1953(昭和28)年、日本の自動車事情


岩波写眞文庫『自動車の話』

1953年9月30日発行のこの本、定価は100円とある。ラーメンが35円、国鉄の1区間が10円の時代だ。
表紙の写真の道路標識が英語表記になっていることに注意。日本はこの2年前に“日本国との平和条約”にて主権を回復したばかりであった。この年の7月には朝鮮戦争の休戦協定が調印され、民放初の“日本テレビ”がテレビ放送を開始している。

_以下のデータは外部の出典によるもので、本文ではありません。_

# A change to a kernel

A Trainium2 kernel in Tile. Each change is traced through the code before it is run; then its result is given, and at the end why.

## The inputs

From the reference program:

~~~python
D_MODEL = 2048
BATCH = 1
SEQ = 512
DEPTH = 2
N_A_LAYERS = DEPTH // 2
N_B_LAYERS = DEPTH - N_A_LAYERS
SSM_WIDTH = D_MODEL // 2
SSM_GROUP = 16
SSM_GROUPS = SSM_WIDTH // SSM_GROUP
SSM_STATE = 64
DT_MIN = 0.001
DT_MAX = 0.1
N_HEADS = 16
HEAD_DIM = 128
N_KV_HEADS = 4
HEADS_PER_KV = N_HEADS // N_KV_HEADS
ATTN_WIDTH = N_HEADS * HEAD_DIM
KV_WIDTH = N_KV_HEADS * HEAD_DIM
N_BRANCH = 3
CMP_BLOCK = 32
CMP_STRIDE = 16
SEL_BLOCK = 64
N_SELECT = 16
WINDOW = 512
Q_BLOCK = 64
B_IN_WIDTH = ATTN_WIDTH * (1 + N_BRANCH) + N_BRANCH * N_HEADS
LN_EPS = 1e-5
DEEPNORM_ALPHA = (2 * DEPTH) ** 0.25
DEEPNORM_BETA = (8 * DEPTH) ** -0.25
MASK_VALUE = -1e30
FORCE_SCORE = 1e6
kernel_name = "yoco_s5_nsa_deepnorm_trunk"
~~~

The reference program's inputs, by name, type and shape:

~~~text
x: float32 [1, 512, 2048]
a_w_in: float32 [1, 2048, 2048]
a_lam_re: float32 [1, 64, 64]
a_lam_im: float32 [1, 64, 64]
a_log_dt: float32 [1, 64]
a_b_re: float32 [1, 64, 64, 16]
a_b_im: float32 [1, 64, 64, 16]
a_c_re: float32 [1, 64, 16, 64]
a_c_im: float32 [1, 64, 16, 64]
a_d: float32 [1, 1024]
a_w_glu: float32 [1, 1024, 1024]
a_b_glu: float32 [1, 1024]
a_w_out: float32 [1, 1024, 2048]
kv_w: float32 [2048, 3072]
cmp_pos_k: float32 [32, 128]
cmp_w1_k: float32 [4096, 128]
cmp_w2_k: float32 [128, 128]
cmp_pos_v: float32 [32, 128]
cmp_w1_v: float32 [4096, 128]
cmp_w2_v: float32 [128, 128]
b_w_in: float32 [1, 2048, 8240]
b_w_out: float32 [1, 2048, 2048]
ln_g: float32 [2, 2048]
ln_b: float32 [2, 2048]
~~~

運輸省自動車局の調べによれば、1953年5月現在、日本にはトラックが438,517台、バスが26,457台、乗用車は2輪軽自動車まで含めて330,546台となっていた。トラックとバスが圧倒的に多く、前年の1952年末では乗用車の3倍にも達していた。乗用車を保有していたのは一部の富裕層と、法人、そして官庁であった。
そして、全国の乗用車の3割強が東京に集中していたというのだから恐れ入る。

トラックやバスは戦後唯一の重工業として、国産車の生産が認められていたが、乗用車は昭和24(1949)年10月まで生産を禁止され、輸入も26年6月まで国内用には厳禁だった。その間、外人名義の3万ダイを乗回していた特殊階級もあったが、大勢はオンボロの木炭車だった。ところが26(1951)年、外車の輸入許可に続いてガソリンは統制撤廃になり、タクシー、ハイヤー、自家用車が続々と復活、木炭車はいつのまにか街から姿を消していった。だが、この新しい車の補充は、昨年末まで7割が輸入車と駐留軍(在日米軍)の払い下げ車で、わずかに3割が国産車だった。昨年中に輸入された外車は約11万台、国産車メーカーに大きな打撃を与えたが、小型タクシーの普及で一応この危機は救われたようである。しかしさらに通産省では、今年の計画として国産車の生産6千台、外車の輸入7千8百台、その比率が4対6という計画を立てている。このような外車の大量輸入に対して、国産車メーカーは一斉に猛反対を続けている。材料や新設備、機械などはどしどし輸入すべきだが、多量の完成車輸入はまったく腑に落ちないというのだ。だが、通産省の計画では、新しい乗用車の需要は毎年1万4、5千台はある。6千台そこそこの国産車生産ではとうてい追いつかない。次第に増産速度を早め、比率を逆転するほかにしかたがないとしている。
(1953年1月14日付朝日新聞朝刊より)

現在の日本で輸入車が占める割合は僅か7.9%にすぎないことを思うと、7割が輸入車だったこの頃は隔世の感がある。



当時、東京都内で見かけられた輸入車の写真が紹介されている。
文中では「アメリカ人は乗用車を靴下のようにはき捨てる。そして、家を1軒、赤ん坊を1人、クルマを1台という時代を卒業しつつある」と書き記し、敗戦国として耐久生活を続ける日本人の、アメリカを羨望する複雑な心境が垣間見える。
高級車はアメリカかイギリスばかりで、ドイツ車はVWビートルだけなのが時代を反映している。
FIAT 500C (現行の500Cではない)のワゴンが居たのには畏れ入る。この当時は何でも輸入されていたようだ。
旧ソ連のクルマとして紹介されているのは Povieda M20B、たぶんソ連大使館の車両であろう。

本書では技術も稚拙で品質も散々な状態であった国産乗用車は一切紹介されていない。
その頃、日産は自動車の技術を学ぶべく、イギリスはオースチン社のクルマの生産を、部品のすべてを輸入して組み立てるだけの完全ノックダウン生産から始めた。


Austin A40 Somerset
その形状から「だるまオースチン」と呼ばれていたそうだ。